Quotes from Commerzbank Corporates & Markets:
-In the absence of Chinese traders - markets in China will be remaining closed today and tomorrow for the New Year festivities - metal prices are getting off to a positive start to the new week of trading. Aluminium and nickel for example have each gained by 1% while copper is likewise trading more firmly at a good $5,700 per ton.
-According to the CFTC's statistics, net short positions were slashed by 35% to 9,200 contracts in the week to 17 February, solely as a result of short covering. Nonetheless, speculative financial investors have been positioned net short for 22 straight weeks now.

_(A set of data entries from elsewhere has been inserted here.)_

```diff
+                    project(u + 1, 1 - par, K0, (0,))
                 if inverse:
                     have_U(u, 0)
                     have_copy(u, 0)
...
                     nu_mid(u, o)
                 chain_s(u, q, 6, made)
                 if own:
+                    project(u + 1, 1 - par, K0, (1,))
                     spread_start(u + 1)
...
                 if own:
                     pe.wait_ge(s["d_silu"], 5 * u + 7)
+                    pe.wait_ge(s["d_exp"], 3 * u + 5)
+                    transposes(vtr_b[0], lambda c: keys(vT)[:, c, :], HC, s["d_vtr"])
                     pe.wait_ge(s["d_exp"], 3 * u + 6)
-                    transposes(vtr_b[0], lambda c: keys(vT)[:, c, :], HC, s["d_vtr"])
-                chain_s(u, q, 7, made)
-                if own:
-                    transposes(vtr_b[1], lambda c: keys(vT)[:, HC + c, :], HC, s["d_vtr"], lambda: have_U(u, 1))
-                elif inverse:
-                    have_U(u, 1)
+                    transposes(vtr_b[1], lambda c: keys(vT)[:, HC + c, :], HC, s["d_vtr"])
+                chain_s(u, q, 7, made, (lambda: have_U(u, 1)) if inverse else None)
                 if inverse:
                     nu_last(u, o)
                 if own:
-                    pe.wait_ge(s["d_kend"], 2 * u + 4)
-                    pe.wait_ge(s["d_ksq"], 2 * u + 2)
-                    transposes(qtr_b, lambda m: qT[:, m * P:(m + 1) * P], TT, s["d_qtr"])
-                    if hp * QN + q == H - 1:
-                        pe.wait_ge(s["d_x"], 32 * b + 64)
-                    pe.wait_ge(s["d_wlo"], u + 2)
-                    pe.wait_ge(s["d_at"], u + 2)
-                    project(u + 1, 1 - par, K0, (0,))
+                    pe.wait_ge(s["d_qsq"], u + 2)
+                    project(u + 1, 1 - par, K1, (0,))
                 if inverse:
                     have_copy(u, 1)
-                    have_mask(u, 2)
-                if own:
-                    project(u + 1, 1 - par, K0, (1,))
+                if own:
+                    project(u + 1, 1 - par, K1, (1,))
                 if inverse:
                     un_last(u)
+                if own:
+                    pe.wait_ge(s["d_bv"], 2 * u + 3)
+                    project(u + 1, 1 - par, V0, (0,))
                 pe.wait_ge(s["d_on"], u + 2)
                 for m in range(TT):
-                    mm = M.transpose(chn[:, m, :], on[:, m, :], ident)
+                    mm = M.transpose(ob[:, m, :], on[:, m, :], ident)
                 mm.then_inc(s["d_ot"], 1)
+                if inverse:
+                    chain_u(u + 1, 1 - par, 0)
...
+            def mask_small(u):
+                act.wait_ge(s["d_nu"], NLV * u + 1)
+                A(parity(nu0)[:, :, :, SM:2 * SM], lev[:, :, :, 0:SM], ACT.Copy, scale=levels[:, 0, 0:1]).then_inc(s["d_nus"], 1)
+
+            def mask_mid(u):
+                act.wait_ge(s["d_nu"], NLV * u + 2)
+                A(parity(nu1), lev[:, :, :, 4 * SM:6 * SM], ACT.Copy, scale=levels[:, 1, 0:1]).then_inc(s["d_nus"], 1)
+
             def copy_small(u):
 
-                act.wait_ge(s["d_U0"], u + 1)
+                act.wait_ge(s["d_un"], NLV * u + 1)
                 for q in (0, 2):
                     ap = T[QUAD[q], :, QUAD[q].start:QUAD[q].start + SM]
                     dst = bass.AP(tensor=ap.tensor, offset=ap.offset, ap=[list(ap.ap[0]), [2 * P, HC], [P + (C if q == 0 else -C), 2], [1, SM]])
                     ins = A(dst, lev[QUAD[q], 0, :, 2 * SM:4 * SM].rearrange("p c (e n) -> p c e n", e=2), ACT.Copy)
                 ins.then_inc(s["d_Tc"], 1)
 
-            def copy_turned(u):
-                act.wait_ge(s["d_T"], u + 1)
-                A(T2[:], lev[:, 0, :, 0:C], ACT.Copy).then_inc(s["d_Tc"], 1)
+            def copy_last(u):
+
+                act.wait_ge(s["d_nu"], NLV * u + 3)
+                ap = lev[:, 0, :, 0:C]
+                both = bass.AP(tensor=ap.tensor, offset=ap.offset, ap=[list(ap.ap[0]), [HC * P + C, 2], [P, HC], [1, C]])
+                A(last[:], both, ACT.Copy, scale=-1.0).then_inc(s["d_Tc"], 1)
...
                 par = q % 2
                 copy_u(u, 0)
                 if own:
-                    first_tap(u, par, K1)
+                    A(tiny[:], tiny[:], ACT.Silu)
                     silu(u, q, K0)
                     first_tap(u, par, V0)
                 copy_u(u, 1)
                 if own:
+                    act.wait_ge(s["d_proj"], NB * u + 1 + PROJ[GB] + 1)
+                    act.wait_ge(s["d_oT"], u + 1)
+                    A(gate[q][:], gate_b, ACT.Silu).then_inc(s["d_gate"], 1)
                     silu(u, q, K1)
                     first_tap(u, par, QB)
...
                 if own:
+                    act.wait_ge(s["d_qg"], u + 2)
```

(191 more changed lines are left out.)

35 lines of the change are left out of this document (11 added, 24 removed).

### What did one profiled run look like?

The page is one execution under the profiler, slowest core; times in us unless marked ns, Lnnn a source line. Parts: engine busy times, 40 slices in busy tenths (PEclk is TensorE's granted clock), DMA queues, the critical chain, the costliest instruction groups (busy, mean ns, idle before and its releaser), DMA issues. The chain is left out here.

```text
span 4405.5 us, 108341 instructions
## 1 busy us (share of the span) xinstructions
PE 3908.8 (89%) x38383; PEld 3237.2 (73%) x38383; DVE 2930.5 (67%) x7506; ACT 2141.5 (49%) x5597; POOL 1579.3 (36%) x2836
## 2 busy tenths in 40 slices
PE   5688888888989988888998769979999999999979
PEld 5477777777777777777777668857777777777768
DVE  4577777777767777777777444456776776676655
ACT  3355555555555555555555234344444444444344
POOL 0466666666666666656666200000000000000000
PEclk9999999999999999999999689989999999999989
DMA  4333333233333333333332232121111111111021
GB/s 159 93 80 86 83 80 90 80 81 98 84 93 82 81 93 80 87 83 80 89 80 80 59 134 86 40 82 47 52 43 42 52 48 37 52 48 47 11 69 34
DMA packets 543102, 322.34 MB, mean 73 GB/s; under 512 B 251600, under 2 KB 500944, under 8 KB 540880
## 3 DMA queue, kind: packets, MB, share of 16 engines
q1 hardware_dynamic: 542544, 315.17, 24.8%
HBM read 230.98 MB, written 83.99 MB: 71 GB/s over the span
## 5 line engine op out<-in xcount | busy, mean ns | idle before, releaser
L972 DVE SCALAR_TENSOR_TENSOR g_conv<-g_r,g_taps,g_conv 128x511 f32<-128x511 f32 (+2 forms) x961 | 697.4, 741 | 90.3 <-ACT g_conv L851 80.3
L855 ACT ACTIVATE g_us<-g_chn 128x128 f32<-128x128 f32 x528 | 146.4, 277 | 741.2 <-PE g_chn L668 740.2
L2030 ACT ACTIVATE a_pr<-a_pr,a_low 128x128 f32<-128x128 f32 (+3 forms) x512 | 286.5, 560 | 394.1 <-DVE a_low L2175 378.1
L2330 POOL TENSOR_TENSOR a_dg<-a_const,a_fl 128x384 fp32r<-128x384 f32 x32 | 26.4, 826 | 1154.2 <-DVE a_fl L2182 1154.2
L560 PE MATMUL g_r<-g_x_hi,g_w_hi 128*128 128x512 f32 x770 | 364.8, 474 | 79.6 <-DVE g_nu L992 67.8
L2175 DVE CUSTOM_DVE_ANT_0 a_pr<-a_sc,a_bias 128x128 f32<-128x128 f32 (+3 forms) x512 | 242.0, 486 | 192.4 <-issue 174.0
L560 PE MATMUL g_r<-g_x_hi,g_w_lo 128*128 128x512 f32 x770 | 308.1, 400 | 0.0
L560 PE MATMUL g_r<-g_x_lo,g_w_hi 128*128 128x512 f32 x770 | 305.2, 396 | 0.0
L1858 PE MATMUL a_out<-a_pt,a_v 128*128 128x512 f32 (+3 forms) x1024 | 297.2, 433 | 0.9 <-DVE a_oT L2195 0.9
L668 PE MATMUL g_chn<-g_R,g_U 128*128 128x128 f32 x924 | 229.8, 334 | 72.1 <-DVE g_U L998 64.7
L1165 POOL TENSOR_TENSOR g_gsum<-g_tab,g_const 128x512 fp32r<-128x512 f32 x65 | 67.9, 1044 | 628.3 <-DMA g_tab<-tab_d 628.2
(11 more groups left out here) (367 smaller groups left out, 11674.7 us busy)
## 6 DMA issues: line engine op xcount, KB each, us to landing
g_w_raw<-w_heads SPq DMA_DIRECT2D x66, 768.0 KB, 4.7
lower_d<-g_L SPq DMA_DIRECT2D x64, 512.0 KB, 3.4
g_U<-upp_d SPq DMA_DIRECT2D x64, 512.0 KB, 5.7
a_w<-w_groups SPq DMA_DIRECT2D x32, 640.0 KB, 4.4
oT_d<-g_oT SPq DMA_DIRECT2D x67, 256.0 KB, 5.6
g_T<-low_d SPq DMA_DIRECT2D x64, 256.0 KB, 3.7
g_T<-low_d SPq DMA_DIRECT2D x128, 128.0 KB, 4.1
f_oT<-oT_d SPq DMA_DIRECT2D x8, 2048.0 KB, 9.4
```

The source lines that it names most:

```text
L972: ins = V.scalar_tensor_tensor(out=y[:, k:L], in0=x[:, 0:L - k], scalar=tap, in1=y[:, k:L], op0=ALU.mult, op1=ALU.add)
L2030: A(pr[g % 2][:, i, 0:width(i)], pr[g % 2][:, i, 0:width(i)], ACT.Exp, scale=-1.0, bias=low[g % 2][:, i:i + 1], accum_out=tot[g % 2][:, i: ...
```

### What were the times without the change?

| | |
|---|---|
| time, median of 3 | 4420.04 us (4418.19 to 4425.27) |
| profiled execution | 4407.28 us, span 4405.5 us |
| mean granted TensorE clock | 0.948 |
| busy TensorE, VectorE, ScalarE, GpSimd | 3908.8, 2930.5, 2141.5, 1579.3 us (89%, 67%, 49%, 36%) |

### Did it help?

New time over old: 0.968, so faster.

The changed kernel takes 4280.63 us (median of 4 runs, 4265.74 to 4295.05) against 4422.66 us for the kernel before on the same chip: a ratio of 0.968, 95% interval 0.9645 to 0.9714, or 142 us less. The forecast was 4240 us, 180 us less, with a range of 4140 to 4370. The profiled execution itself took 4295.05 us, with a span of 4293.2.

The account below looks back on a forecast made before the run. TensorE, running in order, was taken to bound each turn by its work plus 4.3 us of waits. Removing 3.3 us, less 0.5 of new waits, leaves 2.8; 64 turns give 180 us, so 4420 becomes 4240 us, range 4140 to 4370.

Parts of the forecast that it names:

-As the International Copper Study Group (ICSG) reported last Friday, the global copper market was in supply deficit - after seasonal adjustments - to the tune of 524,000 tons from January to November 2014.
-This was 3½ times as high as last year, and also significantly higher than the ICSG estimated for the year as a whole back in October. The deficit came about as the result of a sharp increase in demand (+10% year-on-year) which exceeded growth in supply (+8%).
-As in the months before, a significant rise in demand had been observed not only in China, but above all in the EU and Japan. Furthermore, there was still a shortage of high-grade copper scrap, meaning that copper manufacturers had to resort increasingly to refined copper.